* [Required work] Where does the word "permutation" show up in the data? Please find each such line and copy it.
________________
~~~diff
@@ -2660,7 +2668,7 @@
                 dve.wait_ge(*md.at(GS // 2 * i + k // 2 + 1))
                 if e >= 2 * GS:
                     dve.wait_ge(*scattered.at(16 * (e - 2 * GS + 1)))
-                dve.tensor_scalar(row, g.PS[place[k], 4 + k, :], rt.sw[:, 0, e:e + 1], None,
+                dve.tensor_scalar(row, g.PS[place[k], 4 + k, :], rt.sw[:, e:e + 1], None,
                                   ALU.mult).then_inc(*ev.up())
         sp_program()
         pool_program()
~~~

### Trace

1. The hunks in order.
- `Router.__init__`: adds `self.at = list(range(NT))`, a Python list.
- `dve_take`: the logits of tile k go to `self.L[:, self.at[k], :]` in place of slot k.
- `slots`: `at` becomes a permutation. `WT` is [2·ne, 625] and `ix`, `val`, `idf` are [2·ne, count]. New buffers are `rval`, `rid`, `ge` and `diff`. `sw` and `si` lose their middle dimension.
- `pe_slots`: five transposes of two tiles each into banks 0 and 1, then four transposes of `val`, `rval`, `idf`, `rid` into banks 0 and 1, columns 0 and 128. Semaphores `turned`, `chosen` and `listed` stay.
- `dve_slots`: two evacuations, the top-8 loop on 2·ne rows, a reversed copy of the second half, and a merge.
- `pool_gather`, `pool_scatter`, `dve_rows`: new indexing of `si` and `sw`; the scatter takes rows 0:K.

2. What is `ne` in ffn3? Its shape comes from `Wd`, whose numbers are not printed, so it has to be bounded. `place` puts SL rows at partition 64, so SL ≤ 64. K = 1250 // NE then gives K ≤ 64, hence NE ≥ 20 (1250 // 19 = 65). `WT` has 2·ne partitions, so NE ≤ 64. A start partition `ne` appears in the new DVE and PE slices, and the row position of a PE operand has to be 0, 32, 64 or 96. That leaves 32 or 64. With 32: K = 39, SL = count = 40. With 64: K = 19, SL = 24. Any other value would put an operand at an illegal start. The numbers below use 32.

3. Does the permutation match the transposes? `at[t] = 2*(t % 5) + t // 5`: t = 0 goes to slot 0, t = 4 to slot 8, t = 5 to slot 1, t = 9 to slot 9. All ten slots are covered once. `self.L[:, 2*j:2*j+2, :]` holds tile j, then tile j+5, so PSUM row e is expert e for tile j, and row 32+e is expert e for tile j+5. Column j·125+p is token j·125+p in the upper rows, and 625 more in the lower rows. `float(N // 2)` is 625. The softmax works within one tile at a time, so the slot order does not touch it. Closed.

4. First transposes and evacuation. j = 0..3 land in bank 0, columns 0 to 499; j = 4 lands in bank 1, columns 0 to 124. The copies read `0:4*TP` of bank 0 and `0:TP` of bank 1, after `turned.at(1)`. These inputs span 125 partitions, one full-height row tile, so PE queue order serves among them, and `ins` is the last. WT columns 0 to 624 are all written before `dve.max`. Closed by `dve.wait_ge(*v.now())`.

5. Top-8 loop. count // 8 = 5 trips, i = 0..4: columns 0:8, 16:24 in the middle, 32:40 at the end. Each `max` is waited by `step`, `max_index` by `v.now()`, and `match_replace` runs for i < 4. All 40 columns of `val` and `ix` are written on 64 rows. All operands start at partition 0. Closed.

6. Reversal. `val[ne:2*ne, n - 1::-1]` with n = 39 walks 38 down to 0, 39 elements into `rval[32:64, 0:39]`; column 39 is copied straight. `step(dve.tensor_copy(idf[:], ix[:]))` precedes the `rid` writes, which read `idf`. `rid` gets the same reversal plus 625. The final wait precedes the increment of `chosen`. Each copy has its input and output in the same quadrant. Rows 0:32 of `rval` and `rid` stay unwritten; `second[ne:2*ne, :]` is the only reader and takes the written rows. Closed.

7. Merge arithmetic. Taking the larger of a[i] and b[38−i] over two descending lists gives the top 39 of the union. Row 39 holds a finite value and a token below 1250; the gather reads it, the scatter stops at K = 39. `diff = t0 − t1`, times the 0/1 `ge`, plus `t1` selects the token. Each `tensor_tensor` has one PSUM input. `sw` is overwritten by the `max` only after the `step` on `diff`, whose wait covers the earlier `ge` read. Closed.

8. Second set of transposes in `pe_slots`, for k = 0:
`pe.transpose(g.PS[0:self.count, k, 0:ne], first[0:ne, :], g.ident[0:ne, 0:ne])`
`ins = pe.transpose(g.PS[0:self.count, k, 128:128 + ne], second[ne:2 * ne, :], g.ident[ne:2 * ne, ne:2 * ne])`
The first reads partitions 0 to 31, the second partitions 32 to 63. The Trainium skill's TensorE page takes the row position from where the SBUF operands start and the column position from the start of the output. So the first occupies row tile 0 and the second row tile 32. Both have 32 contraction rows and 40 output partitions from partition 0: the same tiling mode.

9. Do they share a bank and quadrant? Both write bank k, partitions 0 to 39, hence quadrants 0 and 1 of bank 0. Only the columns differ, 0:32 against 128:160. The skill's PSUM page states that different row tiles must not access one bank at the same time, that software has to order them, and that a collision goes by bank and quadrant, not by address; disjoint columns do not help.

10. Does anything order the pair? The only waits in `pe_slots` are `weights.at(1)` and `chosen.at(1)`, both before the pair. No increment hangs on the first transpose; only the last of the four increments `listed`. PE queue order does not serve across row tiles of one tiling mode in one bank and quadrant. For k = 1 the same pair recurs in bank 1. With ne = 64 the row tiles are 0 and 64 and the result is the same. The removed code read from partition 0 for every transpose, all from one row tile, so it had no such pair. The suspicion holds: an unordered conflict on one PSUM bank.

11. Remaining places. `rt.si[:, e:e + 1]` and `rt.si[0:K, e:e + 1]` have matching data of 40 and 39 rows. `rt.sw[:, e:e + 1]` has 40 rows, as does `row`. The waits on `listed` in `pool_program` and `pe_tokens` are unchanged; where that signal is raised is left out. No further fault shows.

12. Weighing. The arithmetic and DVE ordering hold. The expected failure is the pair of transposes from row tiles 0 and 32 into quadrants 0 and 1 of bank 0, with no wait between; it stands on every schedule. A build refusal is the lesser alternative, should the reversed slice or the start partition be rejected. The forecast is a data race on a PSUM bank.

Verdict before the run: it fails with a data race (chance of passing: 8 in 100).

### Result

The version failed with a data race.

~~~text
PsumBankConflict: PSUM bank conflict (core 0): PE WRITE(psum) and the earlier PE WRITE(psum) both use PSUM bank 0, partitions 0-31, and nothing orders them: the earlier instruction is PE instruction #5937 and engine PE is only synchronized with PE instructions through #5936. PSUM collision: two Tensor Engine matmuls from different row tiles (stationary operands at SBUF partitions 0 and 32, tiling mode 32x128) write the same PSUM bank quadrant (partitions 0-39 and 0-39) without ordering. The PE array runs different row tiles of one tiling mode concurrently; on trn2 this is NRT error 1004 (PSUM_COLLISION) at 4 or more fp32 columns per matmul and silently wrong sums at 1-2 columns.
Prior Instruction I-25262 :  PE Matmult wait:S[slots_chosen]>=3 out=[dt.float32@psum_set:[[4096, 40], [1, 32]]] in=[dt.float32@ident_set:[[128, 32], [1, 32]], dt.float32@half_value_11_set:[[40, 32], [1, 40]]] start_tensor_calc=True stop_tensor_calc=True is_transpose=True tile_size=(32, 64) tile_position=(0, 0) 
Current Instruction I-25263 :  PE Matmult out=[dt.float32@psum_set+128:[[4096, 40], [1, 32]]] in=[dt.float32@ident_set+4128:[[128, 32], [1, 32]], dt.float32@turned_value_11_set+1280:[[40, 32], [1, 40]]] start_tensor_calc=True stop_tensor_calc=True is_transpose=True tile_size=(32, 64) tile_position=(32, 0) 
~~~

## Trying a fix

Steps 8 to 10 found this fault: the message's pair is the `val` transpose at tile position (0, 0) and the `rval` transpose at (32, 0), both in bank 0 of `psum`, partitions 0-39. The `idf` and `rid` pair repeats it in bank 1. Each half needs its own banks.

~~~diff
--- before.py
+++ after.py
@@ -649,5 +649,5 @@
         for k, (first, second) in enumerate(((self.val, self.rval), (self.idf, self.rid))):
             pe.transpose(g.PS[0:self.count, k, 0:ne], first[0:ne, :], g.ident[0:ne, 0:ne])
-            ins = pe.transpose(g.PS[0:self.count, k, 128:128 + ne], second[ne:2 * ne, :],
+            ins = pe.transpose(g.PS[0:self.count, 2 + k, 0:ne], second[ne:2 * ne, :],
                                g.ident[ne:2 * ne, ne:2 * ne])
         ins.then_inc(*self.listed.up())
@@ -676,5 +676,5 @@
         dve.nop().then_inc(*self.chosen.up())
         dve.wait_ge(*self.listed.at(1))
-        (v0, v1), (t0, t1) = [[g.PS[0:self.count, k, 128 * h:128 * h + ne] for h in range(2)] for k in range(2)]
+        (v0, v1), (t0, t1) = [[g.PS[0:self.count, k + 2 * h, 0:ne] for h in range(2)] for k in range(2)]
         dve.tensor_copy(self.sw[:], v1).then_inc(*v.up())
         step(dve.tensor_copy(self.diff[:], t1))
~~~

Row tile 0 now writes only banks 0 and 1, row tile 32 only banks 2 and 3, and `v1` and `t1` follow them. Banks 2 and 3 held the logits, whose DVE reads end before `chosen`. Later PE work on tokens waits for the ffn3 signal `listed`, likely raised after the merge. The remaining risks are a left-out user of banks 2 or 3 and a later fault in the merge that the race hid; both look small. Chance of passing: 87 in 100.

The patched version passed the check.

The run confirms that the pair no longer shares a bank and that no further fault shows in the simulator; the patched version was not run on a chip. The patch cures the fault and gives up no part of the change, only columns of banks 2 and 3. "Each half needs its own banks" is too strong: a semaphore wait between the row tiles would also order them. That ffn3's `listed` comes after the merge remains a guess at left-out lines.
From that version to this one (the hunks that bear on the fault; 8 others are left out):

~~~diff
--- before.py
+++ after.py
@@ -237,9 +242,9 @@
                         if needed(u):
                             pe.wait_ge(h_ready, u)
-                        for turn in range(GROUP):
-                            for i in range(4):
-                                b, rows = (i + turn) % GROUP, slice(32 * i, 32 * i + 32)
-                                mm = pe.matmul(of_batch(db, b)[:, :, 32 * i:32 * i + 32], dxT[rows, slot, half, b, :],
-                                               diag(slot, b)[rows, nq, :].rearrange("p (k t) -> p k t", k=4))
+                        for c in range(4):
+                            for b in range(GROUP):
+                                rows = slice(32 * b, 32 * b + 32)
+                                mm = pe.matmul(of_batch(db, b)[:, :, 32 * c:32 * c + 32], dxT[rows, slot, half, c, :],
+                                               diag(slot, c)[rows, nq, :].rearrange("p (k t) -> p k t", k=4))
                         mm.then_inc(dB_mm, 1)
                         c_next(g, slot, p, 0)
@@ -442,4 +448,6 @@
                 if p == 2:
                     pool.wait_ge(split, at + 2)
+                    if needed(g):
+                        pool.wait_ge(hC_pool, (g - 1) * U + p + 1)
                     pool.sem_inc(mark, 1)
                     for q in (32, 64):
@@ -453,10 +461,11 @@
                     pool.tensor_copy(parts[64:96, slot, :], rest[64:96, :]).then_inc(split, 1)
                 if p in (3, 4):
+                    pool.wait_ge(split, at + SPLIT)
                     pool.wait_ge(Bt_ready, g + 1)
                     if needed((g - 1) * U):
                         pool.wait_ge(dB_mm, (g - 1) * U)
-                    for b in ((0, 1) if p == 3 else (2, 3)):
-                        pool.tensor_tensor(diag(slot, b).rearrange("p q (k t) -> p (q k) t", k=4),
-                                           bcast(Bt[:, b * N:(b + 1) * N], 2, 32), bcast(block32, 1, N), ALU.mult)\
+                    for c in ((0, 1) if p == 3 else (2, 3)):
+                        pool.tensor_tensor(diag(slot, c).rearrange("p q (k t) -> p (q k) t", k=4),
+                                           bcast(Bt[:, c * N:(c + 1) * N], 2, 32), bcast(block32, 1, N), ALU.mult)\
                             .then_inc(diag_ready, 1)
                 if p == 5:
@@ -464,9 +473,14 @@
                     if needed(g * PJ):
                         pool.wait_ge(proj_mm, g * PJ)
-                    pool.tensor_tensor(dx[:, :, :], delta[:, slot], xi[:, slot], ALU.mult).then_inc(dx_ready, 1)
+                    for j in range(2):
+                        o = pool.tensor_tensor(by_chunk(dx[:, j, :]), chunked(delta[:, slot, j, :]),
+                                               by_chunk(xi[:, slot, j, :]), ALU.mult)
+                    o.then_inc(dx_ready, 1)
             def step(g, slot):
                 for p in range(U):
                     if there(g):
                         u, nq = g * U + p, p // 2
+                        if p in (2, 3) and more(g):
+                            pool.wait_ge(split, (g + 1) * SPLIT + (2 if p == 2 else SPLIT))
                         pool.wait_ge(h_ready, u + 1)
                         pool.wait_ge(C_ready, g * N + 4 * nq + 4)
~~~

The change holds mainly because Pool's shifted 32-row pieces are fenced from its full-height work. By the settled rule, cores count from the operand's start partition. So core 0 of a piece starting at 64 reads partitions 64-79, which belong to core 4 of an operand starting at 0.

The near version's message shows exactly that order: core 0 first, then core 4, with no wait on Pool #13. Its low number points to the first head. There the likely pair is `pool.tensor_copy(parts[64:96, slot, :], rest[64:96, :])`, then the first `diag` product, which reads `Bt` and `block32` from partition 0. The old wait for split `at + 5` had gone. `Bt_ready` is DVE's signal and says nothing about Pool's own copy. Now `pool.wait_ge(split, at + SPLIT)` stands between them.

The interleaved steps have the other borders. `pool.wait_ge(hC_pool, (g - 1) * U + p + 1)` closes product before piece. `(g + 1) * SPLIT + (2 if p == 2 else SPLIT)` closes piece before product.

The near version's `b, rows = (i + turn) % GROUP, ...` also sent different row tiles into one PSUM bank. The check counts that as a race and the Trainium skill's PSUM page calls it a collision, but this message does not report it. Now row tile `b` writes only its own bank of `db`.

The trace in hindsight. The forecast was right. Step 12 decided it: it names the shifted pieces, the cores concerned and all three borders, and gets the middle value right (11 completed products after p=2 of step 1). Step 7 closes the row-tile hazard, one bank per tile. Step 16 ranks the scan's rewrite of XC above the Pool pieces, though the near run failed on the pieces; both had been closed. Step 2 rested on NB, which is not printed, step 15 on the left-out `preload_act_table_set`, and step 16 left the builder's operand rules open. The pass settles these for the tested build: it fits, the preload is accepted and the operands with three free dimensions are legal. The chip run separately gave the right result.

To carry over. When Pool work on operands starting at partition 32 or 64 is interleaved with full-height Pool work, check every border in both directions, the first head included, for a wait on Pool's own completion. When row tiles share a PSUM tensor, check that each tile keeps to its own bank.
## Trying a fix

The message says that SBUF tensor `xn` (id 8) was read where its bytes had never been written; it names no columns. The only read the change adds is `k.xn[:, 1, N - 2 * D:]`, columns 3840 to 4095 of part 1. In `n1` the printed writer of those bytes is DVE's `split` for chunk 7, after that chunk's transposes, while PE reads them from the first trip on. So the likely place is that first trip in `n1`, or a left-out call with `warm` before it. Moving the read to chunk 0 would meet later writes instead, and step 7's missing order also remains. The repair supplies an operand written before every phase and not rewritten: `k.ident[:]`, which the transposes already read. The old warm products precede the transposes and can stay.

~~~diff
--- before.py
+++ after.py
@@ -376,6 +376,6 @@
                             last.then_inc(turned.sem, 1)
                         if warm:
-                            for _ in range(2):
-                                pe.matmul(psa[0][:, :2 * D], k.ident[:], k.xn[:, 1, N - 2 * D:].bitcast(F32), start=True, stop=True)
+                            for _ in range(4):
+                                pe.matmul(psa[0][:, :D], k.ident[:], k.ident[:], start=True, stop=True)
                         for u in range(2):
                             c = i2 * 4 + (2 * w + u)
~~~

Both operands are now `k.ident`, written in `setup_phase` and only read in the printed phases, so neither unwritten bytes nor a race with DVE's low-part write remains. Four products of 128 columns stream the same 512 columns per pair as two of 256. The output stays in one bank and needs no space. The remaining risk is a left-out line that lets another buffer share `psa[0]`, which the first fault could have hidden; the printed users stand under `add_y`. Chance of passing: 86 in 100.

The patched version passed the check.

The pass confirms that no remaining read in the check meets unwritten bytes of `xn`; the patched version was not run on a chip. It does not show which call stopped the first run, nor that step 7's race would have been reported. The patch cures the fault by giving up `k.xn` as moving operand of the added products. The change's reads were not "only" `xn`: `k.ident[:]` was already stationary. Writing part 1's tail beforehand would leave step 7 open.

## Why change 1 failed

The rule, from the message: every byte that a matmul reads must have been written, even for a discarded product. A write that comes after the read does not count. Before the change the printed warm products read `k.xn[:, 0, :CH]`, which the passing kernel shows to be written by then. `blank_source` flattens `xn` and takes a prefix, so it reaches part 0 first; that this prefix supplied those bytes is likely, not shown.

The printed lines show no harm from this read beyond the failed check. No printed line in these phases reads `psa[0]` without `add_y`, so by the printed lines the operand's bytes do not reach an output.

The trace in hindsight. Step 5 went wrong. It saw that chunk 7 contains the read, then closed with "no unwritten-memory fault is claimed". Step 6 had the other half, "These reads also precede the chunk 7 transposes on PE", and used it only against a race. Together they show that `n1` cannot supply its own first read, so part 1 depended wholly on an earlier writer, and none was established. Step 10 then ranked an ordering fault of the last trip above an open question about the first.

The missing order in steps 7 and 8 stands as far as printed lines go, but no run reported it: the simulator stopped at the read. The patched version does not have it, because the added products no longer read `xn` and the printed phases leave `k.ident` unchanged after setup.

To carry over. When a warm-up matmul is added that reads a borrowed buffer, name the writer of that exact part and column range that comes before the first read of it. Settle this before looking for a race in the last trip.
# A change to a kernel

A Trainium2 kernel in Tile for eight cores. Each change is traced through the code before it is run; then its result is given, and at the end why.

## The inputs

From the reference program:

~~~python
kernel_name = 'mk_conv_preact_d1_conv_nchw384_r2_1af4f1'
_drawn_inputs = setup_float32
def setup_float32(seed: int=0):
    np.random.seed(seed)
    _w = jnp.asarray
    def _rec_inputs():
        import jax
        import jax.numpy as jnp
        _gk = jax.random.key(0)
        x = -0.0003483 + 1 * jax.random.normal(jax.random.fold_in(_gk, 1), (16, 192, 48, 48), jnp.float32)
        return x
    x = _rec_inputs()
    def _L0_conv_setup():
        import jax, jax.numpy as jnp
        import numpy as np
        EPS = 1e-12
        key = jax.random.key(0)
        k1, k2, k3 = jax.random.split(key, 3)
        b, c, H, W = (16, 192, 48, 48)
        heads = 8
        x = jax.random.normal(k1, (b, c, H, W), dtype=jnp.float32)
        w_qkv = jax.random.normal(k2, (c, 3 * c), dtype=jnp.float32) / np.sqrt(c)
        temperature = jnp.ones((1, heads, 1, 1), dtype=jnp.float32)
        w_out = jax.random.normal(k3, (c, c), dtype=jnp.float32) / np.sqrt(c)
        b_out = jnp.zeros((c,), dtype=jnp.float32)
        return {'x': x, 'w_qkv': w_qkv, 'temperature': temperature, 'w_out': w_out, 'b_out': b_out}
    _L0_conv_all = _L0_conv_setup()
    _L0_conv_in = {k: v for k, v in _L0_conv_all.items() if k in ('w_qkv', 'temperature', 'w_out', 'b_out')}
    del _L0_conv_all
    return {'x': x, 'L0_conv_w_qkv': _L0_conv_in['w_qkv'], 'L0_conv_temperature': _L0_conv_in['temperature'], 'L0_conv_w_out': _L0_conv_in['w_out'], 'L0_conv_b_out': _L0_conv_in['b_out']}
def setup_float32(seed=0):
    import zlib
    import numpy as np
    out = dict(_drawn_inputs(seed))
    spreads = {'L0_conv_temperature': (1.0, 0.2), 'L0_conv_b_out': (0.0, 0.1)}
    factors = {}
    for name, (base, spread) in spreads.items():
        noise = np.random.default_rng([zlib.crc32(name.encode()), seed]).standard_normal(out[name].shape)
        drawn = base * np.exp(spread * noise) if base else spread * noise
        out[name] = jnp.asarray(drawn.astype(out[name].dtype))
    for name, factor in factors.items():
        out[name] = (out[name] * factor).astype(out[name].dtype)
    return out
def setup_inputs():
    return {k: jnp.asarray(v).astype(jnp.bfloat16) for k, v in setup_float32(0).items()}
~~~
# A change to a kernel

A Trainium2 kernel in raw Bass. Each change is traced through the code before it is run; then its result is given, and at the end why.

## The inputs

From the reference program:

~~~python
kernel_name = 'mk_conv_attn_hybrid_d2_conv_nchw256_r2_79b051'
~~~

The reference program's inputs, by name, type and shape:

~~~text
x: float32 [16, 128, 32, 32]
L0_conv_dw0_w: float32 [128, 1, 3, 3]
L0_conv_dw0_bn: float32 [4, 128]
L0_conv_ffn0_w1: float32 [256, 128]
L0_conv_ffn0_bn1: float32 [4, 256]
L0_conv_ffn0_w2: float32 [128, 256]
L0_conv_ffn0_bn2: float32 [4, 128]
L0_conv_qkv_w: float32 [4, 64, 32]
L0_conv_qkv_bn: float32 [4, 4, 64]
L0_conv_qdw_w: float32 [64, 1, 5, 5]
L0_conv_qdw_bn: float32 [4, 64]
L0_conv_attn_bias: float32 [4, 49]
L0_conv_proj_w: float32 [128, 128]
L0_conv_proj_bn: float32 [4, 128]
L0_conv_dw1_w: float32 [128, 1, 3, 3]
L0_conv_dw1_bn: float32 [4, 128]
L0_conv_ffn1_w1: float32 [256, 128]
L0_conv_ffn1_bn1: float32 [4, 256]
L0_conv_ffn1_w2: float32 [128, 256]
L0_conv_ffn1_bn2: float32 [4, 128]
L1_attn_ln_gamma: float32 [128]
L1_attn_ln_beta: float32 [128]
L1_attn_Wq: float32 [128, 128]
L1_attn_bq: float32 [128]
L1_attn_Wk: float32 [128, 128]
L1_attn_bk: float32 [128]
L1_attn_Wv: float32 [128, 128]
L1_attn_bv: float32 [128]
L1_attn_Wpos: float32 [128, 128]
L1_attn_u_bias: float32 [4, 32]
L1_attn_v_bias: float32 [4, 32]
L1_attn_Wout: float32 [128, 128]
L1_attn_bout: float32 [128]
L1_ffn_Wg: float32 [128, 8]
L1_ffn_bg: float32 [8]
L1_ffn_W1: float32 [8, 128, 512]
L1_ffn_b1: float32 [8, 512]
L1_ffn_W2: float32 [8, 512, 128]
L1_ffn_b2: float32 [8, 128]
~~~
________________
* [Solution to this task]
- `slots`: `at` becomes a permutation. `WT` is [2·ne, 625] and `ix`, `val`, `idf` are [2·ne, count]. New buffers are `rval`, `rid`, `ge` and `diff`. `sw` and `si` lose their middle dimension.
3. Does the permutation match the transposes? `at[t] = 2*(t % 5) + t // 5`: t = 0 goes to slot 0, t = 4 to slot 8, t = 5 to slot 1, t = 9 to slot 9. All ten slots are covered once. `self.L[:, 2*j:2*j+2, :]` holds tile j, then tile j+5, so PSUM row e is expert e for tile j, and row 32+e is expert e for tile j+5. Column j·125+p is token j·125+p in the upper rows, and 625 more in the lower rows. `float(N // 2)` is 625. The softmax works within one tile at a time, so the slot order does not touch it. Closed.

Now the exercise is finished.